Action we are seeking from the Welsh Assembly: Our sources inform us that this may be a feature of the revised offer on Motor Car Allowances. However, this does not prevent Wales acting independently by establishing a nationwide framework for lease cars. A successful Wales-wide agreement could prove to be a template for a future UK framework. Our approach to any framework would be that the car is a tool of the trade for community health staff and equity between professions or between staff and management.

Parking

We have argued for a badge system for all community health staff, not just GPs. Some large cities like London have an emergency badge system but in most cases this does not address the needs of community health staff who need to park freely during the course of their day to day work in meeting clients. Therefore, this is still an outstanding issue.

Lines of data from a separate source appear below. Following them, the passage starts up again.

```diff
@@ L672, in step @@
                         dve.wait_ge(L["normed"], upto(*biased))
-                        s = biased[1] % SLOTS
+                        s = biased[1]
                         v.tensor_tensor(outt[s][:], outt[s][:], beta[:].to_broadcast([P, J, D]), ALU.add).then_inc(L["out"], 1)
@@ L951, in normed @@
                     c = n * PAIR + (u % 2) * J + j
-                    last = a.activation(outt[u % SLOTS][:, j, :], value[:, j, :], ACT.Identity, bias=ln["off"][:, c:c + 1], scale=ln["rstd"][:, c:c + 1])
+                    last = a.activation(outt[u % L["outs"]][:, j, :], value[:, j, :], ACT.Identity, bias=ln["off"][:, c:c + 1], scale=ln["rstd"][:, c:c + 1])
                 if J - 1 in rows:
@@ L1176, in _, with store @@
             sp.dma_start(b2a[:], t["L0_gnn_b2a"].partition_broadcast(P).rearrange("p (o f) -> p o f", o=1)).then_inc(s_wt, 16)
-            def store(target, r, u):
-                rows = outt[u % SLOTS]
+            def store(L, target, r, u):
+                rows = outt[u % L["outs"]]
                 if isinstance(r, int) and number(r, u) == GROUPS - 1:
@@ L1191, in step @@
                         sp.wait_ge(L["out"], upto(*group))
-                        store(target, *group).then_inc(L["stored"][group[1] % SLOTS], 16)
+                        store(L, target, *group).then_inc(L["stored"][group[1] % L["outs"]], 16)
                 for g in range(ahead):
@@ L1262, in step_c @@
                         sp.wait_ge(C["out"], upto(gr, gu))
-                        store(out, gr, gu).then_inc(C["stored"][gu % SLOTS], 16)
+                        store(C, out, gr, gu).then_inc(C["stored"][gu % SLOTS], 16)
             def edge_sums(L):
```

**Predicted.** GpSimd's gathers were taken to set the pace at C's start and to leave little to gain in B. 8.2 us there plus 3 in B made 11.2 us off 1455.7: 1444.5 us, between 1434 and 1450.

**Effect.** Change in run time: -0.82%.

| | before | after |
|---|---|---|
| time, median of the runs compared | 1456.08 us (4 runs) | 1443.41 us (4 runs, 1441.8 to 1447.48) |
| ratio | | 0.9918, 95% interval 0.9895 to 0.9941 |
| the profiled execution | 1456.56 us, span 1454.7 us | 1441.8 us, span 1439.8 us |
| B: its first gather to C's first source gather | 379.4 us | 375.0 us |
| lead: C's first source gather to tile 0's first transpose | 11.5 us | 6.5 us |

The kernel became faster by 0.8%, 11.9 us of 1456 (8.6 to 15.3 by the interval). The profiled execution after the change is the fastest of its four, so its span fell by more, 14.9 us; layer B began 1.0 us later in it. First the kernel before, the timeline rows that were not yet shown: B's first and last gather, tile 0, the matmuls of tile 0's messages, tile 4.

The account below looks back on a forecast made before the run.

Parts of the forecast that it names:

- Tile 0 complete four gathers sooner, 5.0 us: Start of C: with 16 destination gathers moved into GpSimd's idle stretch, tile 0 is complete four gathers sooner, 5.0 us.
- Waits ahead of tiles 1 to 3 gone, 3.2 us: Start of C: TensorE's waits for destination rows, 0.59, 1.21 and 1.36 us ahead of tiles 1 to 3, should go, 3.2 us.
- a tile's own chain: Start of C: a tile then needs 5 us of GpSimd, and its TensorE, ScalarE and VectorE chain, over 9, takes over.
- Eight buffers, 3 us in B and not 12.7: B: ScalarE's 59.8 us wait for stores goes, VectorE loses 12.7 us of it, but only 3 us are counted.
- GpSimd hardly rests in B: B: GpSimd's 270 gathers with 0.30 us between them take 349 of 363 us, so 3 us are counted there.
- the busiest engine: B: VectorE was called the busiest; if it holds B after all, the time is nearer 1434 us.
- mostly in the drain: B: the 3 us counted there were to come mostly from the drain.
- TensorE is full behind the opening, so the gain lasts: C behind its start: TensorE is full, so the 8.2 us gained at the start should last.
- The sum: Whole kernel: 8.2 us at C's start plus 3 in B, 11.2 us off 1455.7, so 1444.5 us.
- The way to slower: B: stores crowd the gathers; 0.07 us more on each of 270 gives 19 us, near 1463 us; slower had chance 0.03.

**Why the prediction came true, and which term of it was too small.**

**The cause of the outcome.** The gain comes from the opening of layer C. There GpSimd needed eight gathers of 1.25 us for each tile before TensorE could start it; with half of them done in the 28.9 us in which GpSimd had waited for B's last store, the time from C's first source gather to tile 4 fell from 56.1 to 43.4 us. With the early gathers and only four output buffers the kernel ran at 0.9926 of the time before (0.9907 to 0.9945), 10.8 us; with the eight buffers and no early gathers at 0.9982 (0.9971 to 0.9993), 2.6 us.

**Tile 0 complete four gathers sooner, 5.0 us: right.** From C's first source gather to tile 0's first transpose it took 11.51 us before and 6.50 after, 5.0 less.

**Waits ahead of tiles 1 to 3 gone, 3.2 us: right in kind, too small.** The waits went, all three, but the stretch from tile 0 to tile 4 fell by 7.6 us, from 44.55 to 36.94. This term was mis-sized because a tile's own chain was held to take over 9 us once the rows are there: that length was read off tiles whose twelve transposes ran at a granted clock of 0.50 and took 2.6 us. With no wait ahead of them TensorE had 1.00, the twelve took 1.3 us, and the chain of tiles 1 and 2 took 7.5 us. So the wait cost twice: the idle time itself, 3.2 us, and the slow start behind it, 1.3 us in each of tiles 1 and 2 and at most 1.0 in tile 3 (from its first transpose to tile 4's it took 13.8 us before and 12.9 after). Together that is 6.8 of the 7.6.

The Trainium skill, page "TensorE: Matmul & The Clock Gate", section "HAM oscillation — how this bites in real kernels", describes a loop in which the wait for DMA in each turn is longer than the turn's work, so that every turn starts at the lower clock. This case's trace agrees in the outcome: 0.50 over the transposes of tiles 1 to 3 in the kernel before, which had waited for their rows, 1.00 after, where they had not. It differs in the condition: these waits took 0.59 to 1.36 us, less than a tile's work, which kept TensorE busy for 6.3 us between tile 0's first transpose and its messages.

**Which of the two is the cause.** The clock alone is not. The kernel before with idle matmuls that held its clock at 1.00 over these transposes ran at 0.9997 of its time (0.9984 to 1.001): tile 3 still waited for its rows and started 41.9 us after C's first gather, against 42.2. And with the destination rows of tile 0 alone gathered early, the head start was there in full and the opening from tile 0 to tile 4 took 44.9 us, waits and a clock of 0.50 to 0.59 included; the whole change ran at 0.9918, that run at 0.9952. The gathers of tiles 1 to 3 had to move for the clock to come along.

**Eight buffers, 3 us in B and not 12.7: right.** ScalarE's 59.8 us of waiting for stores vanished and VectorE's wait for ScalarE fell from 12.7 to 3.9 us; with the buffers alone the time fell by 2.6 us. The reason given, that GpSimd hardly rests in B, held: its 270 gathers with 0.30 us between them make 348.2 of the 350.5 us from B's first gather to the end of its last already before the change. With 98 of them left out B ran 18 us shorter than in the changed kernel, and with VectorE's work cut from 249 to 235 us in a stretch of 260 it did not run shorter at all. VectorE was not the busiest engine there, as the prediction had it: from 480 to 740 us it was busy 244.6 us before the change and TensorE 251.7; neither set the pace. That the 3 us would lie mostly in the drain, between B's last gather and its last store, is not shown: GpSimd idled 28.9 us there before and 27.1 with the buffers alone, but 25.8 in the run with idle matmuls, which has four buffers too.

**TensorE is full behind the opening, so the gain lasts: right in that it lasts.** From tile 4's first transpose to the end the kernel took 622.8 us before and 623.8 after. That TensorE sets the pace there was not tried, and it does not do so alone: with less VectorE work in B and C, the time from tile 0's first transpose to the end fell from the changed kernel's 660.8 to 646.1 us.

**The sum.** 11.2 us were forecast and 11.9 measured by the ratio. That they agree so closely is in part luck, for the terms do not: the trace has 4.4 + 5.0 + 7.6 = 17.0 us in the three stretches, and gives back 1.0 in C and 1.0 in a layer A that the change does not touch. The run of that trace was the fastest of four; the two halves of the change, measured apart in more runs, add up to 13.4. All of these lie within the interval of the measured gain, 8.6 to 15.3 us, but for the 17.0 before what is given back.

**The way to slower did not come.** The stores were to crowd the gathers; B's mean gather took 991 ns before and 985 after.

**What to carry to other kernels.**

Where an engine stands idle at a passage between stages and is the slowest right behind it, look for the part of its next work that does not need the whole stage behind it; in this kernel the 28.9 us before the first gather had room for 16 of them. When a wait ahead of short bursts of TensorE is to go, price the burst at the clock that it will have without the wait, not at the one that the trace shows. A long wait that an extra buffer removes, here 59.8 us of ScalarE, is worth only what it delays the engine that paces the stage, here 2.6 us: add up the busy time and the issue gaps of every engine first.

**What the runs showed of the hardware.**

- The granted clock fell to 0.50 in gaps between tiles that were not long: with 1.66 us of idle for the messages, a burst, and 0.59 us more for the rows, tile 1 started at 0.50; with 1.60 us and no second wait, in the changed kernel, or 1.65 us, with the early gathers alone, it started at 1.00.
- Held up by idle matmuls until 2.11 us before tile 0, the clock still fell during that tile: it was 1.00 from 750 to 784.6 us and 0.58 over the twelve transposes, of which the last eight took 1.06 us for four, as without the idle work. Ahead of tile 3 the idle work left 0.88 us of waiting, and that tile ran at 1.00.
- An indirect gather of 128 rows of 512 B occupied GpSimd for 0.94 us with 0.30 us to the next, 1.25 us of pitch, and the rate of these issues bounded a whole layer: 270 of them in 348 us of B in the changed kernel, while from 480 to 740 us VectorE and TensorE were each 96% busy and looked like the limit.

Due to the CPHVA campaign there is a strong possibility that an inter-ministerial letter will be sent by the Department of Health to the Department of Transport, Local Government and the Regions, proposing a pilot scheme for a badge with a wider application. It is being proposed that a meeting take place between the transport department and the health unions.

In London, consultation is taking place on the introduction of congestion charging. The CPHVA and London NHS trusts are seeking dispensation for community health staff using their car during the course of their work. We fear a narrow vision of a health vehicle will be proposed, which members are calling the 'flashing blue light syndrome'.

Action we are seeking from the Welsh Assembly: That they follow the example of Scottish Parliament and write to all local authorities in Wales proposing a more universal badge scheme for community health staff. That they also write to the Department of Transport, Local Government and the Regions supporting the idea of a meeting with health unions on this issue.

Taxation

MSF met with Dawn Primarolo when she was a shadow treasury minister and obtained assurances of an early review to consider moving NHS car usage out of the "perk" taxation category. She is now the real thing and nothing whatsoever has happened, except a statement that the planned revisions to the tax treatment of lease cars would favour community health staff by rewarding use of smaller engine vehicles. This is small solace as the basic principle of the car as a tool of trade for community health staff is not recognised. The CPHVA is seeking a meeting with the minister concerned.